Shanker A. Singham is the Chairman of the Legatum Institute’s Special Trade Commission on trade.
The recent court case requiring the Government to put the issue of triggering Article 50 to Parliament underscores the need for a resolution of precisely how parliament will interface with the trade negotiating process – that’s to say, in relation both to the extraction from Europe and the new relationship with it, as well as to other agreements around the world that might be in play, provided the UK is outside the Customs Union and the EEA.
Many countries that have authority to negotiate their own trade agreements have wrestled with this problem. What is uniformly understood is that no nation will negotiate with another countries’ parliament or congress. Theresa May was in India last week, discussing a potential free trade agreement with India. If the UK remains part of the EEA, then no such agreement can be reached, because the UK will need to negotiate a services deal which will require it to put its own domestic regulation on the table – which it cannot do if still part of the EEA. Similarly, there is simply no way that the Indian government will negotiate any deal of any kind with the UK parliament. So how do trade deals actually get struck?
Most countries have some version of “fast track” trade negotiating authority. Under fast track, Parliament would have the final say. So any eventual agreement could be accepted or rejected by MPs and peers, just as the eventual UK-India FTA would be accepted or rejected by Parliament in its entirety. What parliament could not do is to intervene in the negotiation itself. To do so would unravel the agreement. In the United States, for example, trade agreements have long been negotiated under fast track procedures, largely because no sane country wants to negotiate with each and every member of the US congress.

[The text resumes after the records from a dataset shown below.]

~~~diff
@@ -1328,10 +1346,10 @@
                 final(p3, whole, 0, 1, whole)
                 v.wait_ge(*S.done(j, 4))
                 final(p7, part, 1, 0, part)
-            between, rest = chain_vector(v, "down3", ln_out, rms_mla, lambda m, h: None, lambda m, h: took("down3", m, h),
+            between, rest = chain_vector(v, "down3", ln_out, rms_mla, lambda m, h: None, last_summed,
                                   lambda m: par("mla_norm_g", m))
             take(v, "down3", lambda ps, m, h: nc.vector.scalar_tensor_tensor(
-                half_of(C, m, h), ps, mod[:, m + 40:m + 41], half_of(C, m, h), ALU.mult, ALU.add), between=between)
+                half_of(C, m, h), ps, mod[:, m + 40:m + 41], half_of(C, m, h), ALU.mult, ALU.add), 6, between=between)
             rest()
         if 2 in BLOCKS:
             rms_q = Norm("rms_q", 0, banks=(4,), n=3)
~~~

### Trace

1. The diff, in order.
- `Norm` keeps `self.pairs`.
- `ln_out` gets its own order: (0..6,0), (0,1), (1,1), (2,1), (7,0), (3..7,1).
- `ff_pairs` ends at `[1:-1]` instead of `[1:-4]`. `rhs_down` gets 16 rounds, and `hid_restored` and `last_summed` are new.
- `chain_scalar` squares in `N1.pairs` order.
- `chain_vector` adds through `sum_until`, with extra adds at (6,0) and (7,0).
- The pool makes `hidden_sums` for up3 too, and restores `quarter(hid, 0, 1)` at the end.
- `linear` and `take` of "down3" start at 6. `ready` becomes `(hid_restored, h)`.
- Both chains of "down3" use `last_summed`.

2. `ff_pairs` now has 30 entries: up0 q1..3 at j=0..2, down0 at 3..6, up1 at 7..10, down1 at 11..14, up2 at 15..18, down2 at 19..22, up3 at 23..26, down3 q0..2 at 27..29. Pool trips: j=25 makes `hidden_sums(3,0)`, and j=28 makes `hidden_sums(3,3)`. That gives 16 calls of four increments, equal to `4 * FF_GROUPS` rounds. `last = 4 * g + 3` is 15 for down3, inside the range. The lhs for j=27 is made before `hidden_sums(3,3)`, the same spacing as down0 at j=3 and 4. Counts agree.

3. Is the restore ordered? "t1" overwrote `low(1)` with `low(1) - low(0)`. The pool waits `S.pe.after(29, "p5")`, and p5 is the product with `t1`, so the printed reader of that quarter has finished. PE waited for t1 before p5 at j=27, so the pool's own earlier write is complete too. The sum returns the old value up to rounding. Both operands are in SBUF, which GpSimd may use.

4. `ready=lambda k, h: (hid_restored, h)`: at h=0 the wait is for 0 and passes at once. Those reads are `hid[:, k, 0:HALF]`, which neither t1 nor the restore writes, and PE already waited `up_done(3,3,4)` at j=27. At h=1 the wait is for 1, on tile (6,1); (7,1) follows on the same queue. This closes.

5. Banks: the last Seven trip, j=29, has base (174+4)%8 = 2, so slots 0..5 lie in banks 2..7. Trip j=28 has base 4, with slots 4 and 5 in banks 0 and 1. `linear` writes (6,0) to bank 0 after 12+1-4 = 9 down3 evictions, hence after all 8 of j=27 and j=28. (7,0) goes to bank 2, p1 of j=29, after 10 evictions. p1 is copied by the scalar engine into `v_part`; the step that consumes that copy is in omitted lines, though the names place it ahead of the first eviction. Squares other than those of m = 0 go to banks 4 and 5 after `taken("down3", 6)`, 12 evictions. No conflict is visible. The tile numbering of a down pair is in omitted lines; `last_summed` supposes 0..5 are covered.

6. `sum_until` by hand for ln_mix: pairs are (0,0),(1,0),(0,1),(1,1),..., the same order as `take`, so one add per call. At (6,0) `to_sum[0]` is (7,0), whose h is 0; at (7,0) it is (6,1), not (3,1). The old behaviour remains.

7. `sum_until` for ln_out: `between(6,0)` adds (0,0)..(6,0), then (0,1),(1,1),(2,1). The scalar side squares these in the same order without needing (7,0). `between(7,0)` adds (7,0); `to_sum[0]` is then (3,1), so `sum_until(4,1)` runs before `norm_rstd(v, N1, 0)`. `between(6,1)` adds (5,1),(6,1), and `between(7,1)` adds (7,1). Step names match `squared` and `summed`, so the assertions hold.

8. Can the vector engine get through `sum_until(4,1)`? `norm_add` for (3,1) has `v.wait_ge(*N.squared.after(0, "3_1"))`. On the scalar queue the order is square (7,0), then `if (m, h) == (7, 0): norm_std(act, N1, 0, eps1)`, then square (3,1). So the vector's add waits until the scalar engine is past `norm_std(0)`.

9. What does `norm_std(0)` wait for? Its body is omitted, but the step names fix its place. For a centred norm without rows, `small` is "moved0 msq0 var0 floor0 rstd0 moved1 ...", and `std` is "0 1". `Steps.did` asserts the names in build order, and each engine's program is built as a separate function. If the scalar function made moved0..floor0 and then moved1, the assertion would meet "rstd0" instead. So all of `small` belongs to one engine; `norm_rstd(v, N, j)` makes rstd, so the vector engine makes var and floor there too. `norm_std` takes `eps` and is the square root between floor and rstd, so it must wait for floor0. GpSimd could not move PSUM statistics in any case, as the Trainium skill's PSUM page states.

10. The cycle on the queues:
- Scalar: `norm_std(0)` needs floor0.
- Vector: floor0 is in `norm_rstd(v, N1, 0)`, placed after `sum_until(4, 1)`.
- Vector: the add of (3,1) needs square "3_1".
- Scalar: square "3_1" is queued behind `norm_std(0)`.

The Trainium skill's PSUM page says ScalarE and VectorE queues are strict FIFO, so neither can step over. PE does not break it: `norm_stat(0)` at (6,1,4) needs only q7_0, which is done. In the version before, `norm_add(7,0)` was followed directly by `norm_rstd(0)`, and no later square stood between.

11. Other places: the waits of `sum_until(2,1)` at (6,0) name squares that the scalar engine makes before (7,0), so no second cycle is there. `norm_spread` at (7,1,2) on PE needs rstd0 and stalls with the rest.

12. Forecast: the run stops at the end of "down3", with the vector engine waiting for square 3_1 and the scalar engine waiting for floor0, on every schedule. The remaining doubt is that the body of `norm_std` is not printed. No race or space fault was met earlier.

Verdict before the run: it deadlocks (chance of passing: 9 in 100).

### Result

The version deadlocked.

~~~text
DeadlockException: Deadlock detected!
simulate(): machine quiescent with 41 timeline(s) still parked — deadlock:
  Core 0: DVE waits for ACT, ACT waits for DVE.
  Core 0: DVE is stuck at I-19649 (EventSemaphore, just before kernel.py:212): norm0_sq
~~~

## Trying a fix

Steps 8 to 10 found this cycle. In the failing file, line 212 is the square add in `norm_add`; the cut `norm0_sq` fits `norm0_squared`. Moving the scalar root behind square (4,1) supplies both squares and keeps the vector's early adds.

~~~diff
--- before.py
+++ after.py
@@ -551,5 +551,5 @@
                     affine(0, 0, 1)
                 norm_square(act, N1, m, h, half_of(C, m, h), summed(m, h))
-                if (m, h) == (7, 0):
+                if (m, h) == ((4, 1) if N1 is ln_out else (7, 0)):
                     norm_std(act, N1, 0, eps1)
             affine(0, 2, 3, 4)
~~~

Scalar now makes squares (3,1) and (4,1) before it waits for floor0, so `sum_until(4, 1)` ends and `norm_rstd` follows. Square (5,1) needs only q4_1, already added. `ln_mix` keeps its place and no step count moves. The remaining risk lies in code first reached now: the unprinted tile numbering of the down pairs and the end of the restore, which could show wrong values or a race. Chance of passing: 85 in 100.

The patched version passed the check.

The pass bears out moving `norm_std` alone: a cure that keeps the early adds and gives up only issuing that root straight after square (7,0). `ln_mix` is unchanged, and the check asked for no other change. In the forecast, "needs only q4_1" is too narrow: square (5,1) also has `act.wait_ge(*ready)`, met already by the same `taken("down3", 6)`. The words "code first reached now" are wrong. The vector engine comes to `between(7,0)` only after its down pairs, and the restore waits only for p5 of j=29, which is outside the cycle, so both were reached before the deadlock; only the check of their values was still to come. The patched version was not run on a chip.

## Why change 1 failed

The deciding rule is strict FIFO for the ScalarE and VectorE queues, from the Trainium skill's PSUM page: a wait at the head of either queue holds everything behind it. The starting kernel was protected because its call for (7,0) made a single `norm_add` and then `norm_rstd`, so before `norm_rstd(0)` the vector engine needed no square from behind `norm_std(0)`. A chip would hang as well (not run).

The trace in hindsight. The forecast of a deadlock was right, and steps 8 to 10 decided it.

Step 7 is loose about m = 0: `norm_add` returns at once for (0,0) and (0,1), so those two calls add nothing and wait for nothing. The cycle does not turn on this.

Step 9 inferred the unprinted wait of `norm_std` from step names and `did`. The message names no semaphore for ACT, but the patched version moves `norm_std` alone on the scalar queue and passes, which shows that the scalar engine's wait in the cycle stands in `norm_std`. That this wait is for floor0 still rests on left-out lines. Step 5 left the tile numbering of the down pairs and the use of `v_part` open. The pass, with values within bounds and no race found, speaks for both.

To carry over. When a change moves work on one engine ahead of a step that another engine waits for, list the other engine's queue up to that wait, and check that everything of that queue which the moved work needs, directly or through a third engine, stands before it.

This is not to say that Parliament would be silent during the negotiation process. Indeed, Parliament would certainly be offering its advice and guidance to UK negotiators through the relevant committees of jurisdiction, such as the Brexit committee and the International Trade committee. Scotland, Wales and Northern Ireland could also give UK negotiators the benefit of their advice and counsel through similar procedures. It is critical in this process that the UK’s trading partners know that they are ultimately negotiating with the UK government, and the only risk they are taking, and it is a substantial one, is that Parliament can reject any deal it does not like out of hand.

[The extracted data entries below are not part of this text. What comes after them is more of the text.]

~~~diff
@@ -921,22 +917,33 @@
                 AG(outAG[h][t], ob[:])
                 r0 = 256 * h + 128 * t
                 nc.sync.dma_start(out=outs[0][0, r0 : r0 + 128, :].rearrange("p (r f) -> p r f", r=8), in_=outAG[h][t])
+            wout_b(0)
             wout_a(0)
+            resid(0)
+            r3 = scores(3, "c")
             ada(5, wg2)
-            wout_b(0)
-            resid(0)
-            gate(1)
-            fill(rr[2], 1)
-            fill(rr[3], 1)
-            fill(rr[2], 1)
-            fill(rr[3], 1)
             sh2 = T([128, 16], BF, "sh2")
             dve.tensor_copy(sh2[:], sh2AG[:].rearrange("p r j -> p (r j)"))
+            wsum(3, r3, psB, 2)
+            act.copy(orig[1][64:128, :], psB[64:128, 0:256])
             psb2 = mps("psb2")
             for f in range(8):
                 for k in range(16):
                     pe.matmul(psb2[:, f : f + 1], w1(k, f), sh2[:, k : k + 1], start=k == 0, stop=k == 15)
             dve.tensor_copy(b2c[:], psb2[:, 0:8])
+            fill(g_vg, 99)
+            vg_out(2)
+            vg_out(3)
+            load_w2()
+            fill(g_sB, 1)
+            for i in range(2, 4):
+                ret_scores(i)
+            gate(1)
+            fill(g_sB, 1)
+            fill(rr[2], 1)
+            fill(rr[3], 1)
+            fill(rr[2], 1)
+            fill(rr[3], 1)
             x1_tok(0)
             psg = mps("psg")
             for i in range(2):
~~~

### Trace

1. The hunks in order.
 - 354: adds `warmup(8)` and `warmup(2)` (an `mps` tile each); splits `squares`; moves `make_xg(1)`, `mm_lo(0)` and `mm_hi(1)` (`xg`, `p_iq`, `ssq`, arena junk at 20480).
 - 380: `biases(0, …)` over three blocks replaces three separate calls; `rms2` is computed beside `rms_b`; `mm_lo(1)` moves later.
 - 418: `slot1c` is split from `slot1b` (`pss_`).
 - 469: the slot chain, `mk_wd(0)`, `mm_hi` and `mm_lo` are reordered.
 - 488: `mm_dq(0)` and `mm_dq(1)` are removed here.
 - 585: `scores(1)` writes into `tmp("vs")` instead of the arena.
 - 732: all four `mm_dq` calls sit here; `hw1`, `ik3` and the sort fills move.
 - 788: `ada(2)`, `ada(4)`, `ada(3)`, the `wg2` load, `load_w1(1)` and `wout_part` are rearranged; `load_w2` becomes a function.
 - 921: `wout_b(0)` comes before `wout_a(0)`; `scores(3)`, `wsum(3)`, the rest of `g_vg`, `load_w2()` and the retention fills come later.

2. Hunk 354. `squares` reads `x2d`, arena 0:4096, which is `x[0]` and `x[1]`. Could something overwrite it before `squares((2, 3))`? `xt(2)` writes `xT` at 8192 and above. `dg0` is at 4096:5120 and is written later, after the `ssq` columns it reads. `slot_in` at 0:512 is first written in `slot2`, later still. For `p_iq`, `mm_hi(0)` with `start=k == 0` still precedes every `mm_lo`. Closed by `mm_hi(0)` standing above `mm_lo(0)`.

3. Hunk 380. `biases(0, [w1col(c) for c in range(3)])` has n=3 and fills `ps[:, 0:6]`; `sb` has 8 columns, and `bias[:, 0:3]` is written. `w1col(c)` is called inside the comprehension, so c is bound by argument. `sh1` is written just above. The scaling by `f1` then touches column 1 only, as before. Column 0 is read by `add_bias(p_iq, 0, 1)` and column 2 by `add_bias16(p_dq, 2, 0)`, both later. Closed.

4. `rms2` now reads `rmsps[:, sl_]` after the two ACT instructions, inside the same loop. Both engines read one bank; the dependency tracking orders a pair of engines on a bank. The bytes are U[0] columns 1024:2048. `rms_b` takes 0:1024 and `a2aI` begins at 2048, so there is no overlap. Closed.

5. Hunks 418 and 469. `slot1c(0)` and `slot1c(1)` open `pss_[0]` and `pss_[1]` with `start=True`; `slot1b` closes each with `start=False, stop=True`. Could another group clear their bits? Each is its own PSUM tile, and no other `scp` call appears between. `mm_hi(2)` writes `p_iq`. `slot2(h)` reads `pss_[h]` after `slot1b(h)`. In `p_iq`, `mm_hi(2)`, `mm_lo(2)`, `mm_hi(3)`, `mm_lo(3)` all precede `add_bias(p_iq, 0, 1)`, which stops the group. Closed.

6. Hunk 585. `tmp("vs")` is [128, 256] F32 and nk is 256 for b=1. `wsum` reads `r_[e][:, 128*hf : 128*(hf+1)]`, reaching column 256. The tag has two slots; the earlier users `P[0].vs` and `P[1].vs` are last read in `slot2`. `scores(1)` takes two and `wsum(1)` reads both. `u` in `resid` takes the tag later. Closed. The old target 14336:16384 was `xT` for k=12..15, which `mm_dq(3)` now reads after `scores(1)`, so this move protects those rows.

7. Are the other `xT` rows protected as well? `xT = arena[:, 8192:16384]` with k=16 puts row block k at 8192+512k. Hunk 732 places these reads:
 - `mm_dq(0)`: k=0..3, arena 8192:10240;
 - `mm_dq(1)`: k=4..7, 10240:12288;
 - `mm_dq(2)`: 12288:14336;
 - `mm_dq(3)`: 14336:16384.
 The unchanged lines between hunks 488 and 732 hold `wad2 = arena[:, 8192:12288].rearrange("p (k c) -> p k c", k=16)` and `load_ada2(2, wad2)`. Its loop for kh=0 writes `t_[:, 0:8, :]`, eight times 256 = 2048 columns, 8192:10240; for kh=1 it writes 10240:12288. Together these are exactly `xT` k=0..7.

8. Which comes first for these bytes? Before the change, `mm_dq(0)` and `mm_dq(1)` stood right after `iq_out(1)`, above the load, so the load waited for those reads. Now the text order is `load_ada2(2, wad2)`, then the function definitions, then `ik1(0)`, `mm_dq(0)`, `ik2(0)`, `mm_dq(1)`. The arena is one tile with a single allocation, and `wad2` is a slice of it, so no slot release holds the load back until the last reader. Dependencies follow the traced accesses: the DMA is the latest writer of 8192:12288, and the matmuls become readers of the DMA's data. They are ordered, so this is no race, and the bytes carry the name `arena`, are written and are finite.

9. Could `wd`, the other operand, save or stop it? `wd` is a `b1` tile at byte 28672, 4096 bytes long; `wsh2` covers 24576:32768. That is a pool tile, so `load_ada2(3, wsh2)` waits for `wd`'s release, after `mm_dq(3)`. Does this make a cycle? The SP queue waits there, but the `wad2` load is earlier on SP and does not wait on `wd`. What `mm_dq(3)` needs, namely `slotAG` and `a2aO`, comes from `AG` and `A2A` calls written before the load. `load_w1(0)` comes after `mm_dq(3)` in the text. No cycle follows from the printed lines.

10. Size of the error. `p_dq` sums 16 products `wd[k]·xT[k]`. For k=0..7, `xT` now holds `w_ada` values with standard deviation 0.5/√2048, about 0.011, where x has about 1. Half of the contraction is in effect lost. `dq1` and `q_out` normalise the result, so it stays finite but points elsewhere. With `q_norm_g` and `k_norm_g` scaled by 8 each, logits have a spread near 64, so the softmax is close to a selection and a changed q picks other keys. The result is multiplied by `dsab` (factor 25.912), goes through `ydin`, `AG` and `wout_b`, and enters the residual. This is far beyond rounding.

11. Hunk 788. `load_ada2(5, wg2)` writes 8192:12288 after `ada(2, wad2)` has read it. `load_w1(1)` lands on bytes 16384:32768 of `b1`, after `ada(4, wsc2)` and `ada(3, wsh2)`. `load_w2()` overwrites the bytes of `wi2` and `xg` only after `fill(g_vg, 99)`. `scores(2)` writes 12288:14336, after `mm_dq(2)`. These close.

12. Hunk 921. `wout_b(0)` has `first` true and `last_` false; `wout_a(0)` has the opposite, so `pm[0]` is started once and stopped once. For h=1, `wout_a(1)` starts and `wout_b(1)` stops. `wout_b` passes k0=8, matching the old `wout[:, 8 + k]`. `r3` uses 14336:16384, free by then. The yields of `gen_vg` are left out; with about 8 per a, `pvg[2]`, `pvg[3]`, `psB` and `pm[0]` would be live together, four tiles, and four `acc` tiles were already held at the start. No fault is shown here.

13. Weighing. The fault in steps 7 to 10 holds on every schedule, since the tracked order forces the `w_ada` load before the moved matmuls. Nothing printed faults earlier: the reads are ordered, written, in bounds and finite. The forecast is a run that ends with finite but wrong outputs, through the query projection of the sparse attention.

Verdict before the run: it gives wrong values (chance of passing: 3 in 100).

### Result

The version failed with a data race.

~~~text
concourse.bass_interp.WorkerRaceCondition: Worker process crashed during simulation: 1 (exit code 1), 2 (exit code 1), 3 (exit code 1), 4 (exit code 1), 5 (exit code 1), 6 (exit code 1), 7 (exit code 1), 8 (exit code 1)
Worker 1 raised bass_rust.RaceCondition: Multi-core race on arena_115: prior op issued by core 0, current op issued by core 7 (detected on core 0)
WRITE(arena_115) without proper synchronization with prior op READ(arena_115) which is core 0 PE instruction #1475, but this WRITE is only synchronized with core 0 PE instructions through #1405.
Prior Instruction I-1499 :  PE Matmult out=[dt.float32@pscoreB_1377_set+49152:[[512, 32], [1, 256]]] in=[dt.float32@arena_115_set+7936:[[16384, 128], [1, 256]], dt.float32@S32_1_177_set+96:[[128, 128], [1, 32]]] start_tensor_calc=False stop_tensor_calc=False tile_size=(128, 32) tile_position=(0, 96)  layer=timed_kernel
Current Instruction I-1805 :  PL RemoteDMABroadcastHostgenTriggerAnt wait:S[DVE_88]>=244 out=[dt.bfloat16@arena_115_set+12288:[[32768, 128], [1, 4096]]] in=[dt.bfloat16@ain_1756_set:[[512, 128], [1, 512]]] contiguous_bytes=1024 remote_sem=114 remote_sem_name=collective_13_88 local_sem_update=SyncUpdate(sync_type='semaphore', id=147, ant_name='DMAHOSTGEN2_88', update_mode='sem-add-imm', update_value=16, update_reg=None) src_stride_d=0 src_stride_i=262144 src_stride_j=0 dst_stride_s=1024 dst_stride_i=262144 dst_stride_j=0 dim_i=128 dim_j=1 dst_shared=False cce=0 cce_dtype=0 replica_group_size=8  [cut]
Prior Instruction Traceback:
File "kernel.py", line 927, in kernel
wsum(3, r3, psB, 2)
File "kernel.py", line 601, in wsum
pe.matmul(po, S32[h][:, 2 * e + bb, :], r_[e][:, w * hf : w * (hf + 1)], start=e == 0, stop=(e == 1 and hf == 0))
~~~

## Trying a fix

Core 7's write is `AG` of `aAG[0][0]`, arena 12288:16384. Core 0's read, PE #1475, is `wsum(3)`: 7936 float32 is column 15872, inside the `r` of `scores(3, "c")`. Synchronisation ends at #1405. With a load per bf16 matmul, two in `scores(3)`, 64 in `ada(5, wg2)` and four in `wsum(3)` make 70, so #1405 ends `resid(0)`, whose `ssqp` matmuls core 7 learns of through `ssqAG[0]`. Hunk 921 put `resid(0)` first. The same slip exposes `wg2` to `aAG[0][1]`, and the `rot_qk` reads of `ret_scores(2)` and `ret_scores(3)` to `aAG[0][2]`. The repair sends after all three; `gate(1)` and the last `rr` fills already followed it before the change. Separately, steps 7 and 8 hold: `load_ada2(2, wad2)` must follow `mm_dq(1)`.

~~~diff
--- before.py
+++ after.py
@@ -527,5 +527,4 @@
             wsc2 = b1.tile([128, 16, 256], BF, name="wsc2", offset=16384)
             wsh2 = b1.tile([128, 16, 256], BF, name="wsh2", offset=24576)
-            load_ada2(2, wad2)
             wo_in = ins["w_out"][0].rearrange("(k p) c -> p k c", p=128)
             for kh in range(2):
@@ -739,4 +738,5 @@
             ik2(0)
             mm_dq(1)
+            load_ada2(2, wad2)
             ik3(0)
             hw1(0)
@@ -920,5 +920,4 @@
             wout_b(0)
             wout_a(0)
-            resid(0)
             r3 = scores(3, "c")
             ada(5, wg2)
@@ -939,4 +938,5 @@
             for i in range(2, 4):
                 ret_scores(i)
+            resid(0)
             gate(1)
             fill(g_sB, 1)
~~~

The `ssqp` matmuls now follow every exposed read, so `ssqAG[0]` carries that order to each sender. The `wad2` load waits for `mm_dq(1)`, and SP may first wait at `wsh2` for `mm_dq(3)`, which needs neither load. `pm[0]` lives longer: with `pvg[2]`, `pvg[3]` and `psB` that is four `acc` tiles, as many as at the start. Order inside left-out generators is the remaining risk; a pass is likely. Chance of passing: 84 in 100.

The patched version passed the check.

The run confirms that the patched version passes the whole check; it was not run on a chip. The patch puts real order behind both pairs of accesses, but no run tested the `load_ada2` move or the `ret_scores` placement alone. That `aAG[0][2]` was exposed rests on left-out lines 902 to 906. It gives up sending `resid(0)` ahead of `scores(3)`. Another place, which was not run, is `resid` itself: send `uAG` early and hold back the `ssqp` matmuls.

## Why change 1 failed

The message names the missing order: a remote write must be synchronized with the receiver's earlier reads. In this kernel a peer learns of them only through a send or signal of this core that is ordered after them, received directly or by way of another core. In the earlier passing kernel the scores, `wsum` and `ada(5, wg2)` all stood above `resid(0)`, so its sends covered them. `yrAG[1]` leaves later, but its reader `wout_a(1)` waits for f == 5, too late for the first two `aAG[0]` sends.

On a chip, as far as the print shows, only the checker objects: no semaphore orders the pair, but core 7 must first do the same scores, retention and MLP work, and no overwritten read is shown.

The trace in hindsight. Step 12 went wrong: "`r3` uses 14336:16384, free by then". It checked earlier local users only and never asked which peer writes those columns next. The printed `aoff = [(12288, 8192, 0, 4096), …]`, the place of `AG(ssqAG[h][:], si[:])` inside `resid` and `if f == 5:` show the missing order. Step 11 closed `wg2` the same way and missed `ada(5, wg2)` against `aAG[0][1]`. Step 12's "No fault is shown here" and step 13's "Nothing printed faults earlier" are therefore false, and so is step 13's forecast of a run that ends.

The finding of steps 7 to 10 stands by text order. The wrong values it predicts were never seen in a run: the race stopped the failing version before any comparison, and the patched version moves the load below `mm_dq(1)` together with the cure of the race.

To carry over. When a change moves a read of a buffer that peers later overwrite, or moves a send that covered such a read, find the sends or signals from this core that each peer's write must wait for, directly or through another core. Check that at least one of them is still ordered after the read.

Such a fast track procedure could be relatively easily crafted; their history and effectiveness is tried and trusted throughout the world. The mechanism would be well understood by the UK’s trading partners, including the EU, and facilitate a smooth transition to negotiations. As long as the Bill is clean, it could be quite easily put together, and would not need to be in place before Article 50 is triggered. And as long as MPs understand what the future path is, and given that approximately 400 of the 650 parliamentary constituencies voted to leave, a suitable compromise should be relatively easy to achieve.
It is certainly true that key arguments that should have carried the day in the court case were not properly made. Rights pursuant to the European Communities Act are rights under treaty law that are constantly subject to alteration by decisions in the EU and its institutions, in which ministers participate by exercise of crown prerogative, in most cases without prior authorisation of Parliament, and some have questioned how this can have been the case under the broad restraint on the exercise of prerogative powers articulated by the High Court. This applies to double tax treaties and extradition treaties. To assert that Parliament is required, beyond advice and ultimate consent to the final agreement itself, would trump widely accepted constitutional thinking that the legislative has delegated foreign policy matters to the executive. This has been the guiding principle for foreign policy for centuries.
However, the real issue is how Parliament interfaces with this process in a manner that protects its supremacy. We have suggested a tried and trusted mechanism that the country can easily get behind. The UK is finding its feet in how to be an independent trade negotiator – which is scarcely surprising after 40 years. There will many twists and turns on its Brexit journey, and a steady hand is required to maintain progress without distraction. If May is to be able to deliver on the promise of free trade deals with other countries, then those other countries must trust her as a negotiator – and see that her hands are not tied.